Os medicamentos contraceptivos, os chamados anticoncepcionais ou pílulas, não causam infertilidade. Acontece, entretanto, que o remédio pode mascarar algumas doenças que possam causá-la e algumas mulheres só descobrem os sintomas quando suspendem o uso para tentar engravidar.

Quando uma mulher toma um medicamento anticoncepcional, ele impede que seus folículos ovarianos (local onde se armazenam as células reprodutivas femininas) se desenvolvam e liberem o óvulo. Em outras palavras, inibe momentaneamente a ovulação e, portanto a fertilidade. Esse efeito não é permanente e, pouco tempo após parar de usá-los, muitas vezes inclusive no mês seguinte, a mulher volta a ovular normalmente e estará totalmente apta a ter filhos.

Por outro lado, os anticoncepcionais podem disfarçar os efeitos mais evidentes de doenças que afetam a fertilidade, como a menopausa precoce, por exemplo. Essa patologia suspende a menstruação e as ovulações de mulheres antes do tempo, com menos de 40 anos, reduzindo as chances de gravidez . Estima-se que de 1% a 3% das mulheres tenham esse distúrbio.

Quando está em tratamento com um medicamento anticoncepcional, os efeitos da menopausa precoce se tornam praticamente imperceptíveis. Os sintomas somente serão vistos quando a mulher tentar ter um filho. Algumas mulheres ao parar o anticoncepcional percebem ciclos irregulares, que em alguns casos, podem ser reflexo de uma reserva  ovariana já muito diminuída. Esse fator limita as chances de ter um óvulo de boa qualidade e, consequentemente, de engravidar.

Outras doenças que causam a infertilidade feminina, como a endometriose e a Síndrome dos Ovários Policísticos (SOP), também podem ser mascaradas pelo medicamento contraceptivo.  Atingem  mulheres em idade reprodutiva, a primeira é caracterizada por apresentar células endometriais em locais fora do endométrio – camada interna do útero que é renovada mensalmente pela menstruação, provocando inflamação pélvica , dor e por vezes aderências na pelve, já a SOP é um distúrbio hormonal que provoca ausência de ovulação e sintomas de aumento de hormônios masculinos, como aumento de pilificação, pele  oleosa, queda de cabelo e acne.

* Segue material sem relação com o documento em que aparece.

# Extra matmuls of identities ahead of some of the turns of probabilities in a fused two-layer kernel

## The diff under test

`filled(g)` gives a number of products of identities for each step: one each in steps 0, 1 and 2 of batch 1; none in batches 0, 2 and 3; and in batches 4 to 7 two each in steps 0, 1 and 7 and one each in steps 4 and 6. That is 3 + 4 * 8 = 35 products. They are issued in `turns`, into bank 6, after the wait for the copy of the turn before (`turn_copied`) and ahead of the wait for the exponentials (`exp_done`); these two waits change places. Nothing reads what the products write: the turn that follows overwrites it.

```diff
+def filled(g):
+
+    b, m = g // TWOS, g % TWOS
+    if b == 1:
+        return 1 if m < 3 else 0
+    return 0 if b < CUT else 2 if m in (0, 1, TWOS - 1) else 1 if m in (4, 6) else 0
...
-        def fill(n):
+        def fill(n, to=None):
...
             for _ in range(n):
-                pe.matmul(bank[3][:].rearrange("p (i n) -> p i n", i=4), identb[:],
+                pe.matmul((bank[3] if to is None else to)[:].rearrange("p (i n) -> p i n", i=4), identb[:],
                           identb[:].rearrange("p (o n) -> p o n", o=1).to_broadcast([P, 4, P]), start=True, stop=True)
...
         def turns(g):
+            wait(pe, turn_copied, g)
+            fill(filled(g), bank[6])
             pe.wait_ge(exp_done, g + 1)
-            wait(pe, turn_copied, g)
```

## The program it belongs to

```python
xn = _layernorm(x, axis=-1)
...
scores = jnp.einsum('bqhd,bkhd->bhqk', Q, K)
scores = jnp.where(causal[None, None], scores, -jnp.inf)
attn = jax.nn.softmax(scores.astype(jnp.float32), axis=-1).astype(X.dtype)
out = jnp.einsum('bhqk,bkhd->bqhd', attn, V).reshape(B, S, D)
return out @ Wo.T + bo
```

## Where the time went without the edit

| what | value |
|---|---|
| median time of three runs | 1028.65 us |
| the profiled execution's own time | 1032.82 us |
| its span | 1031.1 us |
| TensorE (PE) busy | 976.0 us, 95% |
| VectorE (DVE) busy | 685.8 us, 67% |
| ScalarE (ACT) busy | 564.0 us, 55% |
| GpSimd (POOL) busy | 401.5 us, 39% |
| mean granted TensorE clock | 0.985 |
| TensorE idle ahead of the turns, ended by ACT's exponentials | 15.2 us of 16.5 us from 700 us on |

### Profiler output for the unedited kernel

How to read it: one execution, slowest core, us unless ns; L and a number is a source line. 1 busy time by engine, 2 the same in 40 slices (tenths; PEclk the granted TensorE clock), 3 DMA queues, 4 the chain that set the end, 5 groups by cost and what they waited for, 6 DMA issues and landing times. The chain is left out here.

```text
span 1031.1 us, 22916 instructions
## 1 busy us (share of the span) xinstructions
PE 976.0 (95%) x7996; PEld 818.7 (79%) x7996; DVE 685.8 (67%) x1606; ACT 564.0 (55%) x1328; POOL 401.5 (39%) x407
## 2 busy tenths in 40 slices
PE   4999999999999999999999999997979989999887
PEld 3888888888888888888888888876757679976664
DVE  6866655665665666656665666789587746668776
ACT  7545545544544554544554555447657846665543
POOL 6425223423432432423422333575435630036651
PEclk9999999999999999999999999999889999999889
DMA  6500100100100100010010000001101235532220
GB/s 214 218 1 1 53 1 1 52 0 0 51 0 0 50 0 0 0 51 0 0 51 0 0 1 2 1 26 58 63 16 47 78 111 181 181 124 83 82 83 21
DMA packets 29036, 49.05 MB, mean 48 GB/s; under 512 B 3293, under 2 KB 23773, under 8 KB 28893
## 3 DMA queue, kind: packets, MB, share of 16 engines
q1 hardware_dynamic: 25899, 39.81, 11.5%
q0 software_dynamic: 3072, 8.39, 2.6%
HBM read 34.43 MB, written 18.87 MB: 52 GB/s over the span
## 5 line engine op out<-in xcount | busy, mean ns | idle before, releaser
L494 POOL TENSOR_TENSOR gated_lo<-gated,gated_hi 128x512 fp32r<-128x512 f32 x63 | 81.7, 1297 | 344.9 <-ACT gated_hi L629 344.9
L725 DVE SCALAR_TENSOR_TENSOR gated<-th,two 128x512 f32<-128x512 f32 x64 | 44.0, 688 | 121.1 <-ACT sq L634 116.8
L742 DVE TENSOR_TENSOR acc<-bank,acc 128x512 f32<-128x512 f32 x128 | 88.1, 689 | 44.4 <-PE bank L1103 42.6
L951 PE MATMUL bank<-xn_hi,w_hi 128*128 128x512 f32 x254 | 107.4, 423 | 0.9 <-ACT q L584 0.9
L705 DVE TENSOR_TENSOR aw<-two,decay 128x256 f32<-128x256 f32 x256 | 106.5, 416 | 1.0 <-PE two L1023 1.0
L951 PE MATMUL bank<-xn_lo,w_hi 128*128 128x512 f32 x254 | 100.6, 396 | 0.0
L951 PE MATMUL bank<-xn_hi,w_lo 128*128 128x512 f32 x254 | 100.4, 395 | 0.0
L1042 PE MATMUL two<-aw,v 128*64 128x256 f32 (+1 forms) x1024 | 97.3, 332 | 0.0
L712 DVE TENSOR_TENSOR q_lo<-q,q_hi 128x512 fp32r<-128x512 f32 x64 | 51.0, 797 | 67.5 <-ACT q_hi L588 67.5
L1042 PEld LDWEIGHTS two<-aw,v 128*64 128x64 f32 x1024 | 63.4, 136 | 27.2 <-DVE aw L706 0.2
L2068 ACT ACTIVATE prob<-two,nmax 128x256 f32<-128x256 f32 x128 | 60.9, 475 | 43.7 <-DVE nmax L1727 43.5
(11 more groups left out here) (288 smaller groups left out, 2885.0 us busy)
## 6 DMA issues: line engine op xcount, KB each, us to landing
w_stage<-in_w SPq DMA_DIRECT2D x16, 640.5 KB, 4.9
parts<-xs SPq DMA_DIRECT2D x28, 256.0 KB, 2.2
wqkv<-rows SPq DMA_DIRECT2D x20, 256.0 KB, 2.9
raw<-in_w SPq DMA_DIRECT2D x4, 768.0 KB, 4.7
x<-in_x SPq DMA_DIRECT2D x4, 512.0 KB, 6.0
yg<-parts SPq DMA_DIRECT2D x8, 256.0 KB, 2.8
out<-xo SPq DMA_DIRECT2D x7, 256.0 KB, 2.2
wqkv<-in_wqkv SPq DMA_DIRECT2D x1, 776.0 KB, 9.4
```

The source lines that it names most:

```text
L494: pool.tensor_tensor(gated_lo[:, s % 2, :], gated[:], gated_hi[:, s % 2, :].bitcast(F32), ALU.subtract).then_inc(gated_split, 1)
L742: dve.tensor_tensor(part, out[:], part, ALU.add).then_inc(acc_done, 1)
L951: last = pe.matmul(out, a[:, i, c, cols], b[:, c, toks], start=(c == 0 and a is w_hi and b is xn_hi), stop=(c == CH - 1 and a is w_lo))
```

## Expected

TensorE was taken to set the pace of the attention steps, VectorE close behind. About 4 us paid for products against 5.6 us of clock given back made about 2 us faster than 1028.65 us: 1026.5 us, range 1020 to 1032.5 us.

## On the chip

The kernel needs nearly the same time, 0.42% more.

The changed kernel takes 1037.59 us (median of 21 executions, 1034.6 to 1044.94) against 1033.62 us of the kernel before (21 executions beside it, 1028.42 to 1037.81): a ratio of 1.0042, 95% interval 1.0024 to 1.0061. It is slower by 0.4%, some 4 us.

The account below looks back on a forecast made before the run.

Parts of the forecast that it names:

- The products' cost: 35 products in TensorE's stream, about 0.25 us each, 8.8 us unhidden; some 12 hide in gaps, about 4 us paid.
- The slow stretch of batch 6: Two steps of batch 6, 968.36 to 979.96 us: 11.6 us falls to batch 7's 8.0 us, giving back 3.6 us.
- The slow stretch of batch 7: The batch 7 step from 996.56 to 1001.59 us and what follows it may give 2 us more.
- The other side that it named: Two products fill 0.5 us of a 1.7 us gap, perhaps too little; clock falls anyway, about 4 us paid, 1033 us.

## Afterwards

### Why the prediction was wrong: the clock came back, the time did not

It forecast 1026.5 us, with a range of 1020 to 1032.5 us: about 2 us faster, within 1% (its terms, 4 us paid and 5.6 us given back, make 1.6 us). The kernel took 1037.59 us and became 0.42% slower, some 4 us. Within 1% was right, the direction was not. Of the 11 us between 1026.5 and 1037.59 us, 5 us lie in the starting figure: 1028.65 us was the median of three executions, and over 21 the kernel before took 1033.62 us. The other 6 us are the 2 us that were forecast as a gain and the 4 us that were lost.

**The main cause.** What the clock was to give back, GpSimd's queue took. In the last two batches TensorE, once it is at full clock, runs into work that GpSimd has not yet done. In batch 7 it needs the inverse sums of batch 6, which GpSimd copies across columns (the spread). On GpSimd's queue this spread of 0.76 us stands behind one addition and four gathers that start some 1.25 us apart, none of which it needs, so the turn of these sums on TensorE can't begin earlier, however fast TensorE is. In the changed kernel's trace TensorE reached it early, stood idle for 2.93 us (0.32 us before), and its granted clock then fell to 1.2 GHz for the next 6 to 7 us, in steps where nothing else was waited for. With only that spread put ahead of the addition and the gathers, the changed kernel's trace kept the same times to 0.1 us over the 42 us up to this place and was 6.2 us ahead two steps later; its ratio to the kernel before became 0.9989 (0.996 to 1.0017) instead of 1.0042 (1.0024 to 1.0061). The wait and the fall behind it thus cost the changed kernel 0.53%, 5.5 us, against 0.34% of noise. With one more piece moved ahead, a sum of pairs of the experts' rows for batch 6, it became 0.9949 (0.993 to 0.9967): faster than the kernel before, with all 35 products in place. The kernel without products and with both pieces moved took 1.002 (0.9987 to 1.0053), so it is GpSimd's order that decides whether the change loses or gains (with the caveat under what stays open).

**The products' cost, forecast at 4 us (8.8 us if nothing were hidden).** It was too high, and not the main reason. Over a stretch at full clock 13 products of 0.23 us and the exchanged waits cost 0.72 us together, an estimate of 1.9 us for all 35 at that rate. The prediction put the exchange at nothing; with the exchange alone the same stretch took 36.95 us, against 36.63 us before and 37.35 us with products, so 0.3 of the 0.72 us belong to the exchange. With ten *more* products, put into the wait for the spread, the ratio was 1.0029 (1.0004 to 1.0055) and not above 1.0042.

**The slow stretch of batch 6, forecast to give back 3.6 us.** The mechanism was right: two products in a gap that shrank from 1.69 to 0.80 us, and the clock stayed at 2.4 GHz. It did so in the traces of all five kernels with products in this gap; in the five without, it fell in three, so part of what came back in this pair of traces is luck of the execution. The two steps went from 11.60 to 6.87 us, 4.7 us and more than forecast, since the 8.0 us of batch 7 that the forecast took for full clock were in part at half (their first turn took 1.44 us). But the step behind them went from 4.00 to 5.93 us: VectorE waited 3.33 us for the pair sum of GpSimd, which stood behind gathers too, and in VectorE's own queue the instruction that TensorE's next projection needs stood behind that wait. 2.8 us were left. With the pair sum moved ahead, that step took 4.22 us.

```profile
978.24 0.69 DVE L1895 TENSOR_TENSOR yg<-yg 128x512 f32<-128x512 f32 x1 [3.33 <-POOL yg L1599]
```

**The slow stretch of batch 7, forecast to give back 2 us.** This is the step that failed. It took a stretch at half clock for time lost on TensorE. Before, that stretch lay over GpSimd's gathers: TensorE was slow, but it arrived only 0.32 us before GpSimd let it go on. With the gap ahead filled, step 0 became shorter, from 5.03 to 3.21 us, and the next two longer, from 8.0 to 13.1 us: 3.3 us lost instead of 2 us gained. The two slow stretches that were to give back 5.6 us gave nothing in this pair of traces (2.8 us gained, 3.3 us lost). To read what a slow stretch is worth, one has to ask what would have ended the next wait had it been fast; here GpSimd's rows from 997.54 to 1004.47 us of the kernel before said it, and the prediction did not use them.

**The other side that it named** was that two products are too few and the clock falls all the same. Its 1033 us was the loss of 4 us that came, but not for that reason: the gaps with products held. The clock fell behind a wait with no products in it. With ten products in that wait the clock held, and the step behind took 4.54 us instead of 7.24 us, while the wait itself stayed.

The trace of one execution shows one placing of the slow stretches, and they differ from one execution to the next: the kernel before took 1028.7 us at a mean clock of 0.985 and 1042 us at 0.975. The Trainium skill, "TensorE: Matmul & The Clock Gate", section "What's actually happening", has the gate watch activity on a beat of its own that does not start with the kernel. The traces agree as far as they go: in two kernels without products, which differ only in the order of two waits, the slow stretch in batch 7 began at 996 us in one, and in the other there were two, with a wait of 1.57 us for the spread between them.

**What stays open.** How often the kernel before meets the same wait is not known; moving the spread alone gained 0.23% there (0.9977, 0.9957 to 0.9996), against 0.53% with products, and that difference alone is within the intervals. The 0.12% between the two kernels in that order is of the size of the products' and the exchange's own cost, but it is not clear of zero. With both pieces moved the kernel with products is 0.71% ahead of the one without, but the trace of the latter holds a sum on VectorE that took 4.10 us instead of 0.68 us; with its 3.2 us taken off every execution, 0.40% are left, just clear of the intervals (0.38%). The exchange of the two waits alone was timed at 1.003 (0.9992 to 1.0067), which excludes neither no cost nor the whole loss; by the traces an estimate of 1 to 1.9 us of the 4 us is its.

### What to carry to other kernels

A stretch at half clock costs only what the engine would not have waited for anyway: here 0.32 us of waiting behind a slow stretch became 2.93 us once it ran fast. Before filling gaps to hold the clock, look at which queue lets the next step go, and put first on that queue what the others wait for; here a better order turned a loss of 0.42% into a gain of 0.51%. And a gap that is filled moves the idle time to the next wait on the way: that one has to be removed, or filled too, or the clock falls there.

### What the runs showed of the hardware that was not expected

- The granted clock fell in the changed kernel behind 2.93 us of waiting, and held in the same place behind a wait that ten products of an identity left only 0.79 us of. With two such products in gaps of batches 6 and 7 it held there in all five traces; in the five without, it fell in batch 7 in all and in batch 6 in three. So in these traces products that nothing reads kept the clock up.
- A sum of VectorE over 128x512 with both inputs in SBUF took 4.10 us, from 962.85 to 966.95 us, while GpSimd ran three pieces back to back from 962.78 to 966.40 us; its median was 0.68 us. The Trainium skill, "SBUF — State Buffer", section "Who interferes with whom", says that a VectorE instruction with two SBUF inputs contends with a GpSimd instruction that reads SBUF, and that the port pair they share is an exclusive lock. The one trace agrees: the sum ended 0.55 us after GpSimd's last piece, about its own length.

Vale destacar que o uso das pílulas anticoncepcionais, mesmo que por muitos anos, não tem uma relação direta com a incapacidade de engravidar. São estas doenças e o tempo de vida da mulher que vão agir nas funções reprodutivas, independente do uso ou não do medicamento.

A recomendação para mulheres que desejam ter filhos e têm histórico familiar das doenças citadas ou idade avançada é procurar um médico para checar seu potencial reprodutivo. Um especialista pode dizer qual é o limite de idade para engravidar sem muitas dificuldades. Em casos onde já há uma redução considerável de fertilidade, a reprodução assistida pode ser uma opção para engravidar.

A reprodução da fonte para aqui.